Still happening: https://ci.freebsd.org/job/FreeBSD-head-mips64-build/14732/console https://ci.freebsd.org/job/FreeBSD-head-powerpc64-build/16971/console 00:27:26.087 ld: error: cannot open /usr/obj/usr/src/mips.mips64/obj-lib32/tmp/usr/lib32/libgcc_s.so: No such file or directory The message is different than the title of this ticket (ld: error: unable to find library -lgcc_s) but it also occurred before base r365889.
(In reply to Li-Wen Hsu from comment #31) See comment #24 about lib32 contexts.
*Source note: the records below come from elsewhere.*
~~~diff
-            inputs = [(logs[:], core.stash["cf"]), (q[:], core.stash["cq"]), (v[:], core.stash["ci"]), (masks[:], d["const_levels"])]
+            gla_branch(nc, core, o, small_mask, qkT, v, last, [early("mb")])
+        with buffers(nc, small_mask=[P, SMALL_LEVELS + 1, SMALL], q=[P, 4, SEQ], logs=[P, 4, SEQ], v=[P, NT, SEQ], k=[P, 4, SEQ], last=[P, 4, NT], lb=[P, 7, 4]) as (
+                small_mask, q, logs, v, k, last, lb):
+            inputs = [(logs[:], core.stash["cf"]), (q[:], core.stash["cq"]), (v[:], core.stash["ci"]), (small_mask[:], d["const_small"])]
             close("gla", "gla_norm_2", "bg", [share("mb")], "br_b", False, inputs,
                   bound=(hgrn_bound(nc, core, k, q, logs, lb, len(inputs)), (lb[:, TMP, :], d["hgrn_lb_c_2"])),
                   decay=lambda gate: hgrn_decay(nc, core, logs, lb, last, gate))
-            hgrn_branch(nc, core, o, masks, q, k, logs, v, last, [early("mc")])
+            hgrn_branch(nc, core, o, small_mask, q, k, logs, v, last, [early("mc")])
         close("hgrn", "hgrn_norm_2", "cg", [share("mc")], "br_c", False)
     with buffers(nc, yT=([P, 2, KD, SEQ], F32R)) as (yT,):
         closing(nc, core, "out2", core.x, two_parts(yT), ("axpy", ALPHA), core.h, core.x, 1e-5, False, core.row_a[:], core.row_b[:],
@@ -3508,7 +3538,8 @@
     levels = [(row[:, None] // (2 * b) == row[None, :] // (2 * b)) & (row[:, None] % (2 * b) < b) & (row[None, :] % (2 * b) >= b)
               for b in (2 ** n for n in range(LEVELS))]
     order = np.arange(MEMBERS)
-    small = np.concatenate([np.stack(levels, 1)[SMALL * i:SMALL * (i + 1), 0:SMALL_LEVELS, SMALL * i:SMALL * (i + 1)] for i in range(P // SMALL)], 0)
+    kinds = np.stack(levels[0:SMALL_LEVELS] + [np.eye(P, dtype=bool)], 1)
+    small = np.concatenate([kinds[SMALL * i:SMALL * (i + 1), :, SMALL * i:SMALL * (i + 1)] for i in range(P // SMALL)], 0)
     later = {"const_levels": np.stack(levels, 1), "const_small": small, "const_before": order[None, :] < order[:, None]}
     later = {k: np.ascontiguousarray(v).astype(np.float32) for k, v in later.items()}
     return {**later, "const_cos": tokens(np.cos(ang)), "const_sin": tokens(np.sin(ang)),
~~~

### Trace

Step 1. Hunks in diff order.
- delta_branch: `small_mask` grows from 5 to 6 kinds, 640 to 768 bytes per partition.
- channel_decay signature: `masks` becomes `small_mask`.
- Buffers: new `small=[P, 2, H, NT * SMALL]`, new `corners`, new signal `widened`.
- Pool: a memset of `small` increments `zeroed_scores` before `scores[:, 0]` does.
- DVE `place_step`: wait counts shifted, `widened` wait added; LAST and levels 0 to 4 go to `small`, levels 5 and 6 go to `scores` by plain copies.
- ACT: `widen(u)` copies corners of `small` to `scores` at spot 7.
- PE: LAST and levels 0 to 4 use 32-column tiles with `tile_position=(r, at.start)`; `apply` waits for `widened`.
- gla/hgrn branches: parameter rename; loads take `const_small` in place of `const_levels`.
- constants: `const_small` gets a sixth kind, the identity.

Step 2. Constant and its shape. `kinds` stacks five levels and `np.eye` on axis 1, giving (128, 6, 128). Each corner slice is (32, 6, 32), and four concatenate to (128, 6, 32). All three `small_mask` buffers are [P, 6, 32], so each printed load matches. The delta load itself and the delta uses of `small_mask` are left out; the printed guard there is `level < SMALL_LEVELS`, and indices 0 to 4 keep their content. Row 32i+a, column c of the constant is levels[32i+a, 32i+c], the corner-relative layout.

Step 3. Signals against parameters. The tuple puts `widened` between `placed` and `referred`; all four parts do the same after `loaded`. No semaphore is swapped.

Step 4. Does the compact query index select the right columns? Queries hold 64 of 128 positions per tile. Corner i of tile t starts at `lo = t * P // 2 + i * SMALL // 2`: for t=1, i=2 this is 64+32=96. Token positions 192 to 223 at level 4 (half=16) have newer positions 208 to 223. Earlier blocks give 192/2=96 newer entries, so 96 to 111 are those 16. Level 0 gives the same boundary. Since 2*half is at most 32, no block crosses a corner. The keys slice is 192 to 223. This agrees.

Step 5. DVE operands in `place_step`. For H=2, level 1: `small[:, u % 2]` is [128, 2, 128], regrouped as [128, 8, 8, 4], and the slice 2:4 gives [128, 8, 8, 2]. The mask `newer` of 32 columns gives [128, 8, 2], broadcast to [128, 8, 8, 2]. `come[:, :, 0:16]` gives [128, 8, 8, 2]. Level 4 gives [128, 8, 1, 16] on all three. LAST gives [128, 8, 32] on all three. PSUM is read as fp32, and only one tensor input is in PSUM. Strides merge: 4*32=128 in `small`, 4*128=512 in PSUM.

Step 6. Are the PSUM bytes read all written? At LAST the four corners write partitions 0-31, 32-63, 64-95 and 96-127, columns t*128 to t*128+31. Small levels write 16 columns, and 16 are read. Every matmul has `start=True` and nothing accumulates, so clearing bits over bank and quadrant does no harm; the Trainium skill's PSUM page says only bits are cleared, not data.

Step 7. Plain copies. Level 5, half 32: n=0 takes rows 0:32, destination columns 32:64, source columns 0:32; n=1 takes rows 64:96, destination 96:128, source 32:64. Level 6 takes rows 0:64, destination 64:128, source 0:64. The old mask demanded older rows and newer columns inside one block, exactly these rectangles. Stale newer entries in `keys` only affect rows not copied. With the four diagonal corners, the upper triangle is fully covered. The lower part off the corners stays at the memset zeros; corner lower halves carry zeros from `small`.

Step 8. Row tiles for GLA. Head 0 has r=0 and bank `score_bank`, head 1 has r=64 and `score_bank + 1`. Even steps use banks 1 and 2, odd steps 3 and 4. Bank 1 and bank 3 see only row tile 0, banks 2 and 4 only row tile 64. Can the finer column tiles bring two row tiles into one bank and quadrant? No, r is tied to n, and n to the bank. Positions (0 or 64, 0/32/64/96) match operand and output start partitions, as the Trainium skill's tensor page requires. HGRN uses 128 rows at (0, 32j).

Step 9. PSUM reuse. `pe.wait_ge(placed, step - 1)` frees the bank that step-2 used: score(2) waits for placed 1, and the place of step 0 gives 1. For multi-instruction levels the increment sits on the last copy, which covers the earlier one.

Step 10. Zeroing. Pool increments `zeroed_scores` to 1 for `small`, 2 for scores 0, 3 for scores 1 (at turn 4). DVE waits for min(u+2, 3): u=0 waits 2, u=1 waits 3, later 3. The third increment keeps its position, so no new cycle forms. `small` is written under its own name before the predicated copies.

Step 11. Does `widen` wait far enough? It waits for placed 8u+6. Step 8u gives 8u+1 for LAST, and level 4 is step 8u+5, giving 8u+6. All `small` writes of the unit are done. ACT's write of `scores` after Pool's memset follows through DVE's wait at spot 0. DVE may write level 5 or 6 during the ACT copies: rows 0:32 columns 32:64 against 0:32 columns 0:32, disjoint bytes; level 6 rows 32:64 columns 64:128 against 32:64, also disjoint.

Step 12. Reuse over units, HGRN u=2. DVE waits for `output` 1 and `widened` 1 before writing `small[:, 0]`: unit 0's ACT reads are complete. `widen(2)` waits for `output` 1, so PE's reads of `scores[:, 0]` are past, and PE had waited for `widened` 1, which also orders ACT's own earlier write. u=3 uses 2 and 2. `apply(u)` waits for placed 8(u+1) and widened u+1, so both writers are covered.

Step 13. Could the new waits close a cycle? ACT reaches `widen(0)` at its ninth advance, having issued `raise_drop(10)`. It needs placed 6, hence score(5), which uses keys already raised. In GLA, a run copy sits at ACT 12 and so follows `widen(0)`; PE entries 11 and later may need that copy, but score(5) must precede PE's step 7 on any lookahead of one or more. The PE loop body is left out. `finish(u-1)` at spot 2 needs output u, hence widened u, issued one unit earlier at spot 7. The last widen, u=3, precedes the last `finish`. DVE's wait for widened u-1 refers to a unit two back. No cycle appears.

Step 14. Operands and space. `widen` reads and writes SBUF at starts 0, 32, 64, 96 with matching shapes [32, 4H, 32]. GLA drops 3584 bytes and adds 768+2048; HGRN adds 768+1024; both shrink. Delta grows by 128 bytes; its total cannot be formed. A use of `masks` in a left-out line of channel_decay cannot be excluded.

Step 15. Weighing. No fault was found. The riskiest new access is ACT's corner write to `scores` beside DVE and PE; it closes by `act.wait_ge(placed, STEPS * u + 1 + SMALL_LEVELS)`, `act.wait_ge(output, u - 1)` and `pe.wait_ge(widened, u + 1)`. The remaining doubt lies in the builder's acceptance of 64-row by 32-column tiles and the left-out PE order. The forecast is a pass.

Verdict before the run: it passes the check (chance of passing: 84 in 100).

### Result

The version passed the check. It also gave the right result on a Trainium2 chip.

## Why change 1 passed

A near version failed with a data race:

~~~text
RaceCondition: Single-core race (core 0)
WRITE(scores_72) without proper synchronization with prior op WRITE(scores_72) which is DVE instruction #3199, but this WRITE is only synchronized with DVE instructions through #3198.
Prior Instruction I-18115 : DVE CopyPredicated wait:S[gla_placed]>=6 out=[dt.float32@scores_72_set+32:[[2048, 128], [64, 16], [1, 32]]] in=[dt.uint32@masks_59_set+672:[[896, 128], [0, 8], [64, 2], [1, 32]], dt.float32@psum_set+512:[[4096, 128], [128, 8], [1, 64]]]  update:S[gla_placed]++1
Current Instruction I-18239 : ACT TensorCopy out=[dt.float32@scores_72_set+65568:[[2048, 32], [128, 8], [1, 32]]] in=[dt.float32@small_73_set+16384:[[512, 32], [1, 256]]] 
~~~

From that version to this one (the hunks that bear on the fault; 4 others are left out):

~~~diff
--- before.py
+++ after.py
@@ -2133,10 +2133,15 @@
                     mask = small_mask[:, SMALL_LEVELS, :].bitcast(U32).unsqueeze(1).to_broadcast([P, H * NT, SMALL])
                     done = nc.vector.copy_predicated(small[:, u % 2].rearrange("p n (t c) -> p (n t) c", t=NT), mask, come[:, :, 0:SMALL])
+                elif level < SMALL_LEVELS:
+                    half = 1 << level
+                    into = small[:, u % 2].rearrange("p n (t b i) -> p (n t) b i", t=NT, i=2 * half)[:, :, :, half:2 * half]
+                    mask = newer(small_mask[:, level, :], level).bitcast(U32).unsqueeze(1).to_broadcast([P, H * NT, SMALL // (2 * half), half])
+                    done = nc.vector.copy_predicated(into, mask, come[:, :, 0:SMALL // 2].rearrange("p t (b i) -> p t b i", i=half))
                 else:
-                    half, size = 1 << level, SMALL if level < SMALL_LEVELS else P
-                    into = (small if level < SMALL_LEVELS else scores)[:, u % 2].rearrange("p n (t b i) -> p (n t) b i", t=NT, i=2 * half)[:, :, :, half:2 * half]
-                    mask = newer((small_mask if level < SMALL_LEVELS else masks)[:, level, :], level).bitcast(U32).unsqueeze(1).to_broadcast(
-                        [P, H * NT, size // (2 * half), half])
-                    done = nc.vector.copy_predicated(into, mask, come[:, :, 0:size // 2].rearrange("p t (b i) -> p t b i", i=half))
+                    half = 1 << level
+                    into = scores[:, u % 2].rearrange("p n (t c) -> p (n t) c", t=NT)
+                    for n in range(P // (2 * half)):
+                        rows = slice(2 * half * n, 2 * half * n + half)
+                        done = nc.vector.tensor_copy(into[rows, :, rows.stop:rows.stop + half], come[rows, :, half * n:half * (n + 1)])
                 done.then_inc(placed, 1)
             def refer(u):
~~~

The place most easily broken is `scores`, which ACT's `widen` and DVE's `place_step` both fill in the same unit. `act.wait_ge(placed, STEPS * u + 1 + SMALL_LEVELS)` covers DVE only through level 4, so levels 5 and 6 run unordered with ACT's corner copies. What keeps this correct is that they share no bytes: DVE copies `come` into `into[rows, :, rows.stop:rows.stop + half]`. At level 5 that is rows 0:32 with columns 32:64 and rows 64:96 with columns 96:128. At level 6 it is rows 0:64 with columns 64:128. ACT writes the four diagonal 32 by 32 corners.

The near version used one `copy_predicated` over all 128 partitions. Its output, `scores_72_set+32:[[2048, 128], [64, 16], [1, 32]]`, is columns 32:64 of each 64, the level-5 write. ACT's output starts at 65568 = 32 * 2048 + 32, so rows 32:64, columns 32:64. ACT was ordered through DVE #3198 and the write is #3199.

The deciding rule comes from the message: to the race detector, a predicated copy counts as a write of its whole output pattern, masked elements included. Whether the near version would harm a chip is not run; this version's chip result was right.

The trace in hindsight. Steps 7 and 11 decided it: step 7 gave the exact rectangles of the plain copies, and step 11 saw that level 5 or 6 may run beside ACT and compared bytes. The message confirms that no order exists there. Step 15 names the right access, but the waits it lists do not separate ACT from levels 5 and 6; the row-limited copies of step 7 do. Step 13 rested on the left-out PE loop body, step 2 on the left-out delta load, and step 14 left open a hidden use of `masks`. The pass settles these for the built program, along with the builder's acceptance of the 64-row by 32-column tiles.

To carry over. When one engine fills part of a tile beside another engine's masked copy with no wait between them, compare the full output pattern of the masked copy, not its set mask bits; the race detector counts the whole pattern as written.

It might be considered a known, technically-different problem with similar symptoms.
(In reply to Mark Millard from comment #32) Indeed, this is a problem with install.sh being used during 32-bit compat builds. We were discussing this on IRC yesterday with Warner, who's testing a patch to fix it. I'll keep this PR open until that's done.
(In reply to Mark Johnston from comment #33) Committed in r366541. So let's try again - please re-open if CI builds continue to fail with the -lgcc_s error.